26 October - 1 December 2002

Loss of Gravity brought together a number of new works by John Gillett. The works which were on show developed John’s established design practice and interest in the role of digital media for presentation and distribution. Each work involves a pairing of a moving image and a hand-constructed pop-up book; in effect, the film of the book and the book of the film, each giving the viewer a different means of access to the same basic subject matter, but each offering a different emphasis.



In
Loss of Gravity a flock of seagulls teems around the Southampton docks, the birds’ flightpaths describing random letters in the sky. The strange and transitory excitement of unprovably witnessing a word is somehow at odds with the gentle melancholy of waiting for the moment to arrive, wondering whether or not coincidence is a real or imaginary force in the world. In the accompanying books, some ten or twelve volumes, the words (or non-words) gradually emerge as the pages turn.
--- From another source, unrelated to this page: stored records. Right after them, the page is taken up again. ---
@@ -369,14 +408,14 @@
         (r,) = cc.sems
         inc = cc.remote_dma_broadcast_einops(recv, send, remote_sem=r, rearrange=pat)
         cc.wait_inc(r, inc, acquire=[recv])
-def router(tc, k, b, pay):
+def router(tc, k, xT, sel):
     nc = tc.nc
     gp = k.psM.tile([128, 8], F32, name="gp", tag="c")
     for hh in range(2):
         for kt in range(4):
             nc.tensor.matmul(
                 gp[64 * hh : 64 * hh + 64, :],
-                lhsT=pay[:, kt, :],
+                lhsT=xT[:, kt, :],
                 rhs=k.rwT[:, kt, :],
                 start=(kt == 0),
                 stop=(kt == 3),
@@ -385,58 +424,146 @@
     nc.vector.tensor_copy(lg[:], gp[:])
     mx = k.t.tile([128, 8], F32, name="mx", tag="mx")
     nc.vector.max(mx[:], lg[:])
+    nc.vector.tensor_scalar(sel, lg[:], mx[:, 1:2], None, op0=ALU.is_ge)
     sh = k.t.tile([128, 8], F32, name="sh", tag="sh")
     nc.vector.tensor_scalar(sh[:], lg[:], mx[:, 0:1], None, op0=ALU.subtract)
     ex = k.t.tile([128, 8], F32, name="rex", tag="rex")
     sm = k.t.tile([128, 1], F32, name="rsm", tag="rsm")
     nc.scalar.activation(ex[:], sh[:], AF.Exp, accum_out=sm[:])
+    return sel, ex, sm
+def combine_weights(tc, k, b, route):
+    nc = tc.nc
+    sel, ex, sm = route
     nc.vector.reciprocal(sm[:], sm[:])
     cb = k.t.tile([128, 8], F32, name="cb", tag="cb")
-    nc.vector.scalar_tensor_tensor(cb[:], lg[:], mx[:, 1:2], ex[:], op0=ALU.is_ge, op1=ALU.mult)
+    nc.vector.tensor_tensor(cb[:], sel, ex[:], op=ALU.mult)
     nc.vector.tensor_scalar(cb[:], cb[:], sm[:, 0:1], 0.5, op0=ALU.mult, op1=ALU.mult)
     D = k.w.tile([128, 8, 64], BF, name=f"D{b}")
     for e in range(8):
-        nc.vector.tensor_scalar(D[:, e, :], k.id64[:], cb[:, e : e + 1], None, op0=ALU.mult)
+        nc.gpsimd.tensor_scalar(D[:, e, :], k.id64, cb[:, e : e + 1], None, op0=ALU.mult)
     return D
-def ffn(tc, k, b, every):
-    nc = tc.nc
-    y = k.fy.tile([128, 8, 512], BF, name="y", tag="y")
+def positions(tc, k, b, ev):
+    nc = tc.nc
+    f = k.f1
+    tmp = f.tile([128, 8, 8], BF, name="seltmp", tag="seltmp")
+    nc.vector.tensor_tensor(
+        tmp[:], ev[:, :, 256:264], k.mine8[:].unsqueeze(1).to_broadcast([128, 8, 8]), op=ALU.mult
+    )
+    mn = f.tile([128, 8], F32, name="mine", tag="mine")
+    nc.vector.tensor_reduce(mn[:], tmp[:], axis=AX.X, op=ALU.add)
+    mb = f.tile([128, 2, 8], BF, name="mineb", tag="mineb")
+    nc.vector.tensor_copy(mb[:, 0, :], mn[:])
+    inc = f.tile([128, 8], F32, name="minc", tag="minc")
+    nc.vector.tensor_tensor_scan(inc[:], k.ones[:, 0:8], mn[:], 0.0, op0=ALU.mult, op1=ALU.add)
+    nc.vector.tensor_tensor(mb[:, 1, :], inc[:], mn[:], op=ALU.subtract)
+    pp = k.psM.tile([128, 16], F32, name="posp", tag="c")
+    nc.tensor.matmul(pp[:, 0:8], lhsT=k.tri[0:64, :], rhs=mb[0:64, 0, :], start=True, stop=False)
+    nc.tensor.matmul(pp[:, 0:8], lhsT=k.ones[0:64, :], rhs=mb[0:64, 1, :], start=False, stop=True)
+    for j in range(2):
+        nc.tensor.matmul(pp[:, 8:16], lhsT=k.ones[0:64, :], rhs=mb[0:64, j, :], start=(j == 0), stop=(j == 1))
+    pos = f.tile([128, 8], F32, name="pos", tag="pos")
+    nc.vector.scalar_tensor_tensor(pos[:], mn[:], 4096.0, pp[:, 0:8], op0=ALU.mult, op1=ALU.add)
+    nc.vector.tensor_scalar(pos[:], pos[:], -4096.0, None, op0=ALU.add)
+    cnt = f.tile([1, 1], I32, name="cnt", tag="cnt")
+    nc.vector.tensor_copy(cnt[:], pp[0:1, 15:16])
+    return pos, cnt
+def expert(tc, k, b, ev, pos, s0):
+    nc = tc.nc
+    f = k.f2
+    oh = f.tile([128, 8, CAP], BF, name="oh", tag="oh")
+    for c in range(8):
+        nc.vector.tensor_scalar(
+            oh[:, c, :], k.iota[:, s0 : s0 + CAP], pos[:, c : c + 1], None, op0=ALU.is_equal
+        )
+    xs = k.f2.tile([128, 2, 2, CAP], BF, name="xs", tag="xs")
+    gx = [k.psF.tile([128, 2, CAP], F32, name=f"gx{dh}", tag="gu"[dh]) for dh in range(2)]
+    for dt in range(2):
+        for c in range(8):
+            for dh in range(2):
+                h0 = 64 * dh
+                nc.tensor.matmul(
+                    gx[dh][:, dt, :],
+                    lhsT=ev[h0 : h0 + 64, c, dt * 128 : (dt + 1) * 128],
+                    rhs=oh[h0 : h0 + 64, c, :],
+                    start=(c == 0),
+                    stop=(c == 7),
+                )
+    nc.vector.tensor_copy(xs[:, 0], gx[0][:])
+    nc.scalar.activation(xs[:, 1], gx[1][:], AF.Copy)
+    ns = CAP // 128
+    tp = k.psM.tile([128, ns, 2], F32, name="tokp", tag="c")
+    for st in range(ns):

But their appearance is not a random event, since they have been put there by the author. Yet the words themselves are arbitrary; the viewers project meanings upon them exactly as they might imagine seeing words or images in the natural world.

England’s Glory uses similar computer code to similar ends. The birds circle a Union Jack, flapping in the seaside breeze. Their randomly determined configurations are from given lists of words, so the piece is far less random. The birds, as it were, have a vocabulary and the vocabulary is that of national heritage and patriotism. The work gives a smart salute to the arbitrariness of our allegiances. In True Grit, the units of random manipulation will be grains of sand beneath the incoming tide. As the waves come and go, the sand is dragged to form images which are washed away as soon as they appear. We think we see old photographs, but they are gone like their subjects.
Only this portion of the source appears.